In the entries that follow, find the line containing "DeadlockException: Deadlock detected!"; from there, copy every line exactly through the line containing "core 0 I-10900: parked".

-- Opening Marker --

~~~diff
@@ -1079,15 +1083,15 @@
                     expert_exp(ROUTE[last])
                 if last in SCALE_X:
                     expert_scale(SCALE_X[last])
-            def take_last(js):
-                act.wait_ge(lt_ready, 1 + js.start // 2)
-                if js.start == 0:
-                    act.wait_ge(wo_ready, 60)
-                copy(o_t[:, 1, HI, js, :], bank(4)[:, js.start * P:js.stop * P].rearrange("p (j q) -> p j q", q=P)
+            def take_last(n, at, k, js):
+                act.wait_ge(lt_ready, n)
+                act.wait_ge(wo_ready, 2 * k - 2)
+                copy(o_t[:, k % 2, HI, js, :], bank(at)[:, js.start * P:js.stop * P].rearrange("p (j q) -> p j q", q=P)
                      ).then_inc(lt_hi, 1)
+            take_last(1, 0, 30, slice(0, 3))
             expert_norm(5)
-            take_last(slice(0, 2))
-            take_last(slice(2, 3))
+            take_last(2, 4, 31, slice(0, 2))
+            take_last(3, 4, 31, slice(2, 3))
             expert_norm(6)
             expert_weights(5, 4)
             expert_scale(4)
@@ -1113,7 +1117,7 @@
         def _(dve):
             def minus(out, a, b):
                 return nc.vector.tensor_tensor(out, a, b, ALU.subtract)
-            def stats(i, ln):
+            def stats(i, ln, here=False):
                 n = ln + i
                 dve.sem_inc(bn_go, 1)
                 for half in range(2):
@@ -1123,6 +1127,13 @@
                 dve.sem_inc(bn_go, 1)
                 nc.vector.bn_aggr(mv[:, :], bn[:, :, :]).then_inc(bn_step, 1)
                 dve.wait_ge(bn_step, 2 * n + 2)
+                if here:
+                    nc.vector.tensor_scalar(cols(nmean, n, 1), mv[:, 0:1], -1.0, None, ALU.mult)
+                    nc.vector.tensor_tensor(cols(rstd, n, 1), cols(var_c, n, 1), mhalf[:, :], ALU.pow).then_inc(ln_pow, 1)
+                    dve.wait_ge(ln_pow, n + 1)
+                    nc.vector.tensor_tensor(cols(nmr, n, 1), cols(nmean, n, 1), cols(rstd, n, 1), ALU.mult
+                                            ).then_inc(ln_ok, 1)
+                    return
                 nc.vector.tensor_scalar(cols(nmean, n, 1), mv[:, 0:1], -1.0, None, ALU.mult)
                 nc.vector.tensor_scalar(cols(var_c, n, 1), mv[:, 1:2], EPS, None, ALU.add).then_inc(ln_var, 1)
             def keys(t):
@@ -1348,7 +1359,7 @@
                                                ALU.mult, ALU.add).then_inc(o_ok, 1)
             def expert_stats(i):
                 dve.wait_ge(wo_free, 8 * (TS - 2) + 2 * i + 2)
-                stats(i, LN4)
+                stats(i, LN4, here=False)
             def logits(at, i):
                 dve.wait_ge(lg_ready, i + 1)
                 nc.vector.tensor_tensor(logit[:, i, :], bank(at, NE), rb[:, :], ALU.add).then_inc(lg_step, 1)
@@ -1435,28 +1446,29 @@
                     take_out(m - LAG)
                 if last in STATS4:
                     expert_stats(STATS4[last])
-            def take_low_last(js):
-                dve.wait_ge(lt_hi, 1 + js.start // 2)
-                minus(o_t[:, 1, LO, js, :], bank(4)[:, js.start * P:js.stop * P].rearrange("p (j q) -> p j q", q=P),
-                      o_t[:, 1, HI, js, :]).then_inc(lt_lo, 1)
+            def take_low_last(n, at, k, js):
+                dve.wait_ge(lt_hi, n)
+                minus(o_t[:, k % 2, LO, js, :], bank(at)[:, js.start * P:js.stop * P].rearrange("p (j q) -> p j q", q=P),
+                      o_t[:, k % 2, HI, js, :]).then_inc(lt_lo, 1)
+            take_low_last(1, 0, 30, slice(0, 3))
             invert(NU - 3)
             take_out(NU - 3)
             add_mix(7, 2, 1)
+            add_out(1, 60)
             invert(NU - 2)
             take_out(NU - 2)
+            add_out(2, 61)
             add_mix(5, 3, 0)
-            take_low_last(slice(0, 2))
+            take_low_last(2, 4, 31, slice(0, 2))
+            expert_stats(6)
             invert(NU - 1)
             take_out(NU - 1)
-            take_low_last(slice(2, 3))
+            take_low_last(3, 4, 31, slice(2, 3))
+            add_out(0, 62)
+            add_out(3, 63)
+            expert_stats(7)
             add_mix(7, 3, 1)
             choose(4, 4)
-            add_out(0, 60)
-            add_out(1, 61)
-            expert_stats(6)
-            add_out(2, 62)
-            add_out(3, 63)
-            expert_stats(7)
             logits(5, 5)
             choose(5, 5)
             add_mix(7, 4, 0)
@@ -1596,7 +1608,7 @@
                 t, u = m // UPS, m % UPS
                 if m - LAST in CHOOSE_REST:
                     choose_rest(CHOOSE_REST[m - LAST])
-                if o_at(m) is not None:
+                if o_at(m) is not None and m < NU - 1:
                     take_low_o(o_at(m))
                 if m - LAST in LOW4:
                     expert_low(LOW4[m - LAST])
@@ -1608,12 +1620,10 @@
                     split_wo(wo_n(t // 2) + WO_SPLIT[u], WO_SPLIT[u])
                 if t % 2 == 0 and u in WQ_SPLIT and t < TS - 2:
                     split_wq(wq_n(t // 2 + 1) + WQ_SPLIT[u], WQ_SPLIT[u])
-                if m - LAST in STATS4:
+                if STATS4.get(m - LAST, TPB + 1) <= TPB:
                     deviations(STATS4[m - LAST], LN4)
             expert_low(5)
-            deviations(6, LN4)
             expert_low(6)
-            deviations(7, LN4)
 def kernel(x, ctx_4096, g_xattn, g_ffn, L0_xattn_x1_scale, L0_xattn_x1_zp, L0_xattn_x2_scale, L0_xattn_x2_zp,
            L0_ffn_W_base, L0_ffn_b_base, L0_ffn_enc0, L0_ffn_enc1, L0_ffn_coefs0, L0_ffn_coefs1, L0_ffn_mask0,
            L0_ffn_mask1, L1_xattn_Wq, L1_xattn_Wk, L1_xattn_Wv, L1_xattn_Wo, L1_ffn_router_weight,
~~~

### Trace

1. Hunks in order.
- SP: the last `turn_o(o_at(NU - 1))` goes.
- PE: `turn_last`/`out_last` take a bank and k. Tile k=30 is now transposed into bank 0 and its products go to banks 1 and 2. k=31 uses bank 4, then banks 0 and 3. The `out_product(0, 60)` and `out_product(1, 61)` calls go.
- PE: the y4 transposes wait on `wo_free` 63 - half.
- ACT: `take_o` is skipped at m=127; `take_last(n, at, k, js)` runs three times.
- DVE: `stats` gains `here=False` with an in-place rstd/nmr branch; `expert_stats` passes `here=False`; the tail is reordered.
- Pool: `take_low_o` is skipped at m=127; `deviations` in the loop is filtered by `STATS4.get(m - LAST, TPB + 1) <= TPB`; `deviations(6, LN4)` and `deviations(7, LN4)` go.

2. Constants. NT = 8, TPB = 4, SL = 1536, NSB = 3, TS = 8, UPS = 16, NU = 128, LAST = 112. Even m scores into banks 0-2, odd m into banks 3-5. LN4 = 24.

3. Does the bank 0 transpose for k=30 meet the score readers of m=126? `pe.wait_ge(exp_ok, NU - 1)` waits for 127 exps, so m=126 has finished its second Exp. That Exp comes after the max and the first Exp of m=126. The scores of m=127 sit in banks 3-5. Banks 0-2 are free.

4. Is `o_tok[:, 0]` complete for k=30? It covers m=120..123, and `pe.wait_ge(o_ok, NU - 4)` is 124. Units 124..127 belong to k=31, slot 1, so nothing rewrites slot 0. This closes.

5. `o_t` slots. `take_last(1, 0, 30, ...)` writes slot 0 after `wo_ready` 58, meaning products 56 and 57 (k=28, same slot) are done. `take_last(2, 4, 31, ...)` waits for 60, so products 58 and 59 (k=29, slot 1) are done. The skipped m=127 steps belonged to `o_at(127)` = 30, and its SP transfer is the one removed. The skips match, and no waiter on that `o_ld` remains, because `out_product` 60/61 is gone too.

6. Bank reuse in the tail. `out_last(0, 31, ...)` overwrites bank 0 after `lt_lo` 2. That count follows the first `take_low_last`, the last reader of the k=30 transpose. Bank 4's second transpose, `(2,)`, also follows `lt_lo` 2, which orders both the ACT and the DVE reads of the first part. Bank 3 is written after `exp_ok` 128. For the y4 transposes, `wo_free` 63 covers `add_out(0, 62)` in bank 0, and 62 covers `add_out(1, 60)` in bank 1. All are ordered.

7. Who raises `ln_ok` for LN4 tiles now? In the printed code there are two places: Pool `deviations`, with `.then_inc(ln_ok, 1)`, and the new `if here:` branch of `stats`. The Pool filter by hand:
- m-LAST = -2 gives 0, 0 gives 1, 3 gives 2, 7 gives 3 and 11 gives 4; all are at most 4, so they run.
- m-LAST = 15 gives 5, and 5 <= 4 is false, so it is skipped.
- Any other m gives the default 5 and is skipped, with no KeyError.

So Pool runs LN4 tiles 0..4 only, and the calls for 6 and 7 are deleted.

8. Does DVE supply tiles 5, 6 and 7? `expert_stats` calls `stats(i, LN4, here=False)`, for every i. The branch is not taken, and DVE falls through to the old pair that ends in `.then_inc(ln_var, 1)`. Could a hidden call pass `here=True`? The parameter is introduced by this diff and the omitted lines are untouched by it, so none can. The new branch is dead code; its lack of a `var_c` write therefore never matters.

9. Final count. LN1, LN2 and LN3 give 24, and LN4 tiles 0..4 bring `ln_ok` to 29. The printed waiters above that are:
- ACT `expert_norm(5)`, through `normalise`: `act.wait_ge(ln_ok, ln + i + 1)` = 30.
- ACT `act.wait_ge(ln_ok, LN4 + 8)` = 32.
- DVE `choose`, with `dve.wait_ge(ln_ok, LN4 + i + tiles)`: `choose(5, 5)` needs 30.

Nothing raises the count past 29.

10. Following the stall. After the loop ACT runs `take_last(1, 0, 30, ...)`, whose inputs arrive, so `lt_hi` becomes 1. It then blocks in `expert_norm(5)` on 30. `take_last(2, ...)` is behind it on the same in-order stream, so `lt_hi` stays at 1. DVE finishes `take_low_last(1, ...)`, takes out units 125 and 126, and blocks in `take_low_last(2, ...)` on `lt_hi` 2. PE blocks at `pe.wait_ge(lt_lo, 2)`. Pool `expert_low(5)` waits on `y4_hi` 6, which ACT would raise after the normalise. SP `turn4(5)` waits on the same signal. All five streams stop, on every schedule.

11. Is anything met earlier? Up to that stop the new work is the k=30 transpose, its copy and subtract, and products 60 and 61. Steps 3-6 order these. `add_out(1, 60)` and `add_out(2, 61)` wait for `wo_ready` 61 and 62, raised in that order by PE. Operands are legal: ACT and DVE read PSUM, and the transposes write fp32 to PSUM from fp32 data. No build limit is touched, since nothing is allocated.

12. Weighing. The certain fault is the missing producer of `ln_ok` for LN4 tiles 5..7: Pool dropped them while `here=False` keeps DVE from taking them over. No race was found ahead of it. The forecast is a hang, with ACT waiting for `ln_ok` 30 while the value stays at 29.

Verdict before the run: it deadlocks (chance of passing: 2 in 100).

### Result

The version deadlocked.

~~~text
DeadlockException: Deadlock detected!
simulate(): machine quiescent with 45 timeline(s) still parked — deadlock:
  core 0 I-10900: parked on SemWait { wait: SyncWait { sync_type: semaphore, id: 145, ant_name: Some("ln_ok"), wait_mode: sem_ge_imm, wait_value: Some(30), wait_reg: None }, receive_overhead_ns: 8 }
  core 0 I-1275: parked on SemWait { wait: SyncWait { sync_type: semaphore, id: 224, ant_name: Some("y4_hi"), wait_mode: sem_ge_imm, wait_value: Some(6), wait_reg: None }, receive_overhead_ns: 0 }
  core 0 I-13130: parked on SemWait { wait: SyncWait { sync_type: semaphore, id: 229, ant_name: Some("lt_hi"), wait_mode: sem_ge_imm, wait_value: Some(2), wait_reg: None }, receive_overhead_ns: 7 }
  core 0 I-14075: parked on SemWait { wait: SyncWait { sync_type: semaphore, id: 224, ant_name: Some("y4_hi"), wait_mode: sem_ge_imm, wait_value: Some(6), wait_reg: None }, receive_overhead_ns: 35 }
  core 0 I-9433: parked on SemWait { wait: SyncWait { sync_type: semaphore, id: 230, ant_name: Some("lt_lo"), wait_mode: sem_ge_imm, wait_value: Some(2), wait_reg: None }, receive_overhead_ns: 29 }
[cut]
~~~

-- Closing Marker --

ANSWER FOR THE TASK |
DeadlockException: Deadlock detected!
simulate(): machine quiescent with 45 timeline(s) still parked — deadlock:
  core 0 I-10900: parked on SemWait { wait: SyncWait { sync_type: semaphore, id: 145, ant_name: Some("ln_ok"), wait_mode: sem_ge_imm, wait_value: Some(30), wait_reg: None }, receive_overhead_ns: 8 }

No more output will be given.